@Maj. Bill Martin @Smokin Joe
Thank you for the detailed response. I'm not quoting it just because it would make my own response longer than it already is. I'll just quote the bit necessary to get a clarification before maybe finding out we mostly agree
Just to start, the specific statement I made was:
1) The first thing that was running through my mind when I said that were the almost unlimited number of media companies, organizations, and "press" out there, many of which not only disagree with but actively hate each other. That's all the major print legacy media -- NYT, WP, Wall Street Journal, L.A. Times, etc.; the network broadcast and cable news (CBS, NBA, FoxNews, NewsMax, MSNBC, CNN, and a variety of upstart news organizations that seem to pop up all the time; "Alternative Media", which is everything from Breitbart and Drudge down to the never-ending geyser of bloggers and news aggregation groups of all political persuasions (Conservative Treehouse, Gateway Pundit, etc..) ; a multitude of publishers of all kinds, journals, etc.... That's not even mentioning local news, talk radio, etc.. Anyway, the list of disparate media members and sources is just massive, and they all certainly are not aligned into a single "institution" of any kind. Even the "major media" is not in agreement on every issue. The Wall Street Journal was a great source of dissenting opinions on Covid right from the start.

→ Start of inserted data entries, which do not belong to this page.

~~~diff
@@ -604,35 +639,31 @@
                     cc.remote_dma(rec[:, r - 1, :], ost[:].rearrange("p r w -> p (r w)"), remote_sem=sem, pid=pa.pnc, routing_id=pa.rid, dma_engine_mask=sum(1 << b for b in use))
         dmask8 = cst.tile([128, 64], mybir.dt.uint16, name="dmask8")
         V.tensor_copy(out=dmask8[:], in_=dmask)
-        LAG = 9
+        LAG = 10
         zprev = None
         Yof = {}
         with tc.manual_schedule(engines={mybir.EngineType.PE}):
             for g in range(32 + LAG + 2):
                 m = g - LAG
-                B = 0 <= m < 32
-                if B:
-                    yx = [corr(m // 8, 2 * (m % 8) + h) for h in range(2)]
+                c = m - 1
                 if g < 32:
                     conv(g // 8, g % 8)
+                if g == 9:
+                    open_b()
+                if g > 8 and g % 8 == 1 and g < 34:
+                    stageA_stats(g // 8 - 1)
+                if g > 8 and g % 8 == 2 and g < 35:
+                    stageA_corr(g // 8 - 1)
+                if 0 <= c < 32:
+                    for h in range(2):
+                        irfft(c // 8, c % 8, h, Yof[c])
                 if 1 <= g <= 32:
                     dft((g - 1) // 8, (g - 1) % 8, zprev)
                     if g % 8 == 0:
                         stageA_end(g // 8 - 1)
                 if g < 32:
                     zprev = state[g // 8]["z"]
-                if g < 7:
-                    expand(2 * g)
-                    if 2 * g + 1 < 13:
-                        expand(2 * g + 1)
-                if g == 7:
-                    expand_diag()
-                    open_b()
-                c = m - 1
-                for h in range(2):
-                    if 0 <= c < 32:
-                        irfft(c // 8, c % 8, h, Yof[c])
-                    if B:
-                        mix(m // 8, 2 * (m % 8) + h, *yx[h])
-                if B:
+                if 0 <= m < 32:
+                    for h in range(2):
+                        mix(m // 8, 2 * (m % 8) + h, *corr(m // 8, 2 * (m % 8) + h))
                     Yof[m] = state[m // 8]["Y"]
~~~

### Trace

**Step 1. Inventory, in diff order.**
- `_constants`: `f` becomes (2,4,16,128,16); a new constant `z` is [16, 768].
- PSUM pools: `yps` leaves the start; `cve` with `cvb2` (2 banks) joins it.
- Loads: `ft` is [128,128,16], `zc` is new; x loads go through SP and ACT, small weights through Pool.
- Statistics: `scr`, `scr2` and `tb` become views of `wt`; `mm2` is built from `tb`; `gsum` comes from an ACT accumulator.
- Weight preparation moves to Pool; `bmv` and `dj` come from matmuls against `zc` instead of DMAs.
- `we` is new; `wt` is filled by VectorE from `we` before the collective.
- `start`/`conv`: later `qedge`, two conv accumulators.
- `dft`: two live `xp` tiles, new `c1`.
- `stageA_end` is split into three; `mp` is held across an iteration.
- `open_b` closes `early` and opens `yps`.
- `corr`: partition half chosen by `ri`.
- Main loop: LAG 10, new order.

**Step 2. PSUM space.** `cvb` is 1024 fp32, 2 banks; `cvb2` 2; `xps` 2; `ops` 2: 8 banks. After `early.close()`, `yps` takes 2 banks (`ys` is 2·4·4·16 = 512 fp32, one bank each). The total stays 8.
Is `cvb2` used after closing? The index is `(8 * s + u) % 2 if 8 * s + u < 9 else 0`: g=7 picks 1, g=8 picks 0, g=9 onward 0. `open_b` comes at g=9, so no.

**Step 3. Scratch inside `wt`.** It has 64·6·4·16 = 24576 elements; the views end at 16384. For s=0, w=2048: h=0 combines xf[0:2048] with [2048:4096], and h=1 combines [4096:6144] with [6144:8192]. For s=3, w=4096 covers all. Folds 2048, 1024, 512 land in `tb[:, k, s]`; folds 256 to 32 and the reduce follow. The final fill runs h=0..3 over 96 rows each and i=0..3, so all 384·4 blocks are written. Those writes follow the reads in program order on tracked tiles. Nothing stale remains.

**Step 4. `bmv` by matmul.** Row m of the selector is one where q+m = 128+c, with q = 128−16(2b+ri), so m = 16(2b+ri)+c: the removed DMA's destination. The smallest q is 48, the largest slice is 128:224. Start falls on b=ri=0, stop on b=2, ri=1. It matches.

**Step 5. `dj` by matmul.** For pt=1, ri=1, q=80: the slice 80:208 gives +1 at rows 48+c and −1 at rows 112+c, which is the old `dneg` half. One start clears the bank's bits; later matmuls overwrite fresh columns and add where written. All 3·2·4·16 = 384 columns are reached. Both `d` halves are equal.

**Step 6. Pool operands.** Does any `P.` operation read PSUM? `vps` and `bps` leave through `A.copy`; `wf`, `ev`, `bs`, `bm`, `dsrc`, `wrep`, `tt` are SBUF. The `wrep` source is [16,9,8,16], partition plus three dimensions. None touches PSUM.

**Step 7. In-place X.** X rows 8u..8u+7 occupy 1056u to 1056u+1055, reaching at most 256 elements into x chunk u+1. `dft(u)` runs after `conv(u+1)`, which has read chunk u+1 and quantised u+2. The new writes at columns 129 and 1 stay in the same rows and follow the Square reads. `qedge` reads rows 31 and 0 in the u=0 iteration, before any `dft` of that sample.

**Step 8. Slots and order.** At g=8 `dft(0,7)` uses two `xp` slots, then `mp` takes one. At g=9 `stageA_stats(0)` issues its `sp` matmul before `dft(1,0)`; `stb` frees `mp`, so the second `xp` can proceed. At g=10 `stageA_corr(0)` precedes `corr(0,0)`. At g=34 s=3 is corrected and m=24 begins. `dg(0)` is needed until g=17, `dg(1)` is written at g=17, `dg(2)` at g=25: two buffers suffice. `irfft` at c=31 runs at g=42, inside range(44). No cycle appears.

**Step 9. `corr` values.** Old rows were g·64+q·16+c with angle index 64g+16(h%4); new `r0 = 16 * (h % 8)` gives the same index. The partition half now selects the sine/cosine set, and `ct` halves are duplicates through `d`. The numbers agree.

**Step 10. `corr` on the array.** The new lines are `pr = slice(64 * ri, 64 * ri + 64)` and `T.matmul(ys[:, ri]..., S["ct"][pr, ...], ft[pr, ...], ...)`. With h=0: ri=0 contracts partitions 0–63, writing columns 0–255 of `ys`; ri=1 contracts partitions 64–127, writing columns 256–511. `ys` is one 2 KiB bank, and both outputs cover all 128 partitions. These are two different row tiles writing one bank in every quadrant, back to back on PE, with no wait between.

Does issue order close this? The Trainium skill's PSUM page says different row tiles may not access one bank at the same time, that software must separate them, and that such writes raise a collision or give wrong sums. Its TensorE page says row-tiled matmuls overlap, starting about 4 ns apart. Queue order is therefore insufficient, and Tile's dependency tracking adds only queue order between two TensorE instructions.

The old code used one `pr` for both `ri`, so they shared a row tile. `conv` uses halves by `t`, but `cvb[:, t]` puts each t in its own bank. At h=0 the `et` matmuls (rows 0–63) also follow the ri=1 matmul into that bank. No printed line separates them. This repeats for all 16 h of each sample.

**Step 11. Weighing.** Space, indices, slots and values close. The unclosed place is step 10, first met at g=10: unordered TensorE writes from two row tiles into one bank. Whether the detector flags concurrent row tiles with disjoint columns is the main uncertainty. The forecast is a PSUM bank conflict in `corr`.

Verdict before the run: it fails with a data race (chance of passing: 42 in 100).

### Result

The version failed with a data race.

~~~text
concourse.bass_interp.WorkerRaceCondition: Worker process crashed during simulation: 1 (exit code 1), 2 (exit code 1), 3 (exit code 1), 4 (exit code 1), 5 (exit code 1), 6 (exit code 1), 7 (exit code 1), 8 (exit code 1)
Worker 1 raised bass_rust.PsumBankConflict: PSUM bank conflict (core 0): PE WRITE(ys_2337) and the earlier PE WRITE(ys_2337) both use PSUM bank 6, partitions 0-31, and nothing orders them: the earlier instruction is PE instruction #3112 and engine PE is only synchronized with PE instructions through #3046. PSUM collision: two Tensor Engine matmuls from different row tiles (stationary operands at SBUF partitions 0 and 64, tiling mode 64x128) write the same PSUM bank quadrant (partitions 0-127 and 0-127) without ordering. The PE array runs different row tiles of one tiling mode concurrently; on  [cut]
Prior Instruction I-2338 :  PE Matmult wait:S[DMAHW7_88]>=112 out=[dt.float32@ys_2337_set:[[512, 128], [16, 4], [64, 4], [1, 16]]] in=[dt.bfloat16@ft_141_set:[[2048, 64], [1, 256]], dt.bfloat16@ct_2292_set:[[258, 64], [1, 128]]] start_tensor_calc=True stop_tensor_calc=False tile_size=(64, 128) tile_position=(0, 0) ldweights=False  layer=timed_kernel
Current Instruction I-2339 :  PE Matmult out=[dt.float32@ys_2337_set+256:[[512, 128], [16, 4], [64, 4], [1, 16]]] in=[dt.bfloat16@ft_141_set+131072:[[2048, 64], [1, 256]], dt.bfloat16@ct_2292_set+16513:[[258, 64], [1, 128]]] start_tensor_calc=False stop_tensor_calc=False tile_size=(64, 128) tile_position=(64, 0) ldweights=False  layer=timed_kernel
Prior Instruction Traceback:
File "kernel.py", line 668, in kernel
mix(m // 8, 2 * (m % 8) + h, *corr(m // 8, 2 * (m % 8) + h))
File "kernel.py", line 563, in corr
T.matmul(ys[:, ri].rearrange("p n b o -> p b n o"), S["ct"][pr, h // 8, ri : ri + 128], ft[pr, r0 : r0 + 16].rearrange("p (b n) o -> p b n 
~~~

The best evidence of that is that all of us actually did acquire the information and evidence necessary to oppose a lot of what was going on. All the stuff you mentioned in your post is knowledge you acquired through "the press". Really, the problem isn't that we can't get access to information -- the problem is that there is so much information available out there in the press/media that it can be very difficult to locate and discern the "good stuff".
Nope. I didn't acquire my information through the press. After reading the article in
Nature, a paywall journal under ordinary circumstances, I searched medical journals. Peer reviewed papers of generally limited scope in ordinary circumstances, targeting specific audiences in the medical field and specialties, mainly used to either convey findings of studies conducted or to keep afloat in a 'publish or perish' university environment.
I did not rely on the WSJ (don't have a subscription), NYT, WaPo, ABCNNBCBS or FOX (except to tell me what I should be looking for as they denied it).
Generally, it took a bit of finagling to find the same peer-reviewed study results that were not behind a paywall (Elsevier, for one, controls access to an awful lot of scientific information, and for just 39.95, you, too can read the article, or log in with your institutional account).
As for generally available media, however, the vast majority of that is controlled by relatively few corporations. Rather than reproduce the content of the Wiki article on that, I will just post this link.
https://en.wikipedia.org/wiki/Media_cross-ownership_in_the_United_States Consider that most news stories which are not local originate with the wire services, AP and Reuters being the dominant two. Which is why virtually any newspaper or local TV station will have the same story, same sources, same spin, and yes, the same buzzwords. "an obvious threat to our democracy" being a favorite.
(2) The second thing that was running through my mind was the First Amendment, which is still unique to the U.S. and still very powerful. What it basically means is that there are no barriers to entry, at all, into the "media' world. Any chucklehead with a computer can start a blog, email list, etc.. Give the chucklehead some money and backers, and you have something any of the other newsletter-type groups running around. We still have the complete freedom to do that. So that again argues against the idea that the press as a whole is some kind of "institution". No central control, no ability to limit membership, etc..
...and with rare exception, that 'chucklehead' might get a few clicks a day. Their news or commentary, if not posted on a major platform, will be buried by search engine bias.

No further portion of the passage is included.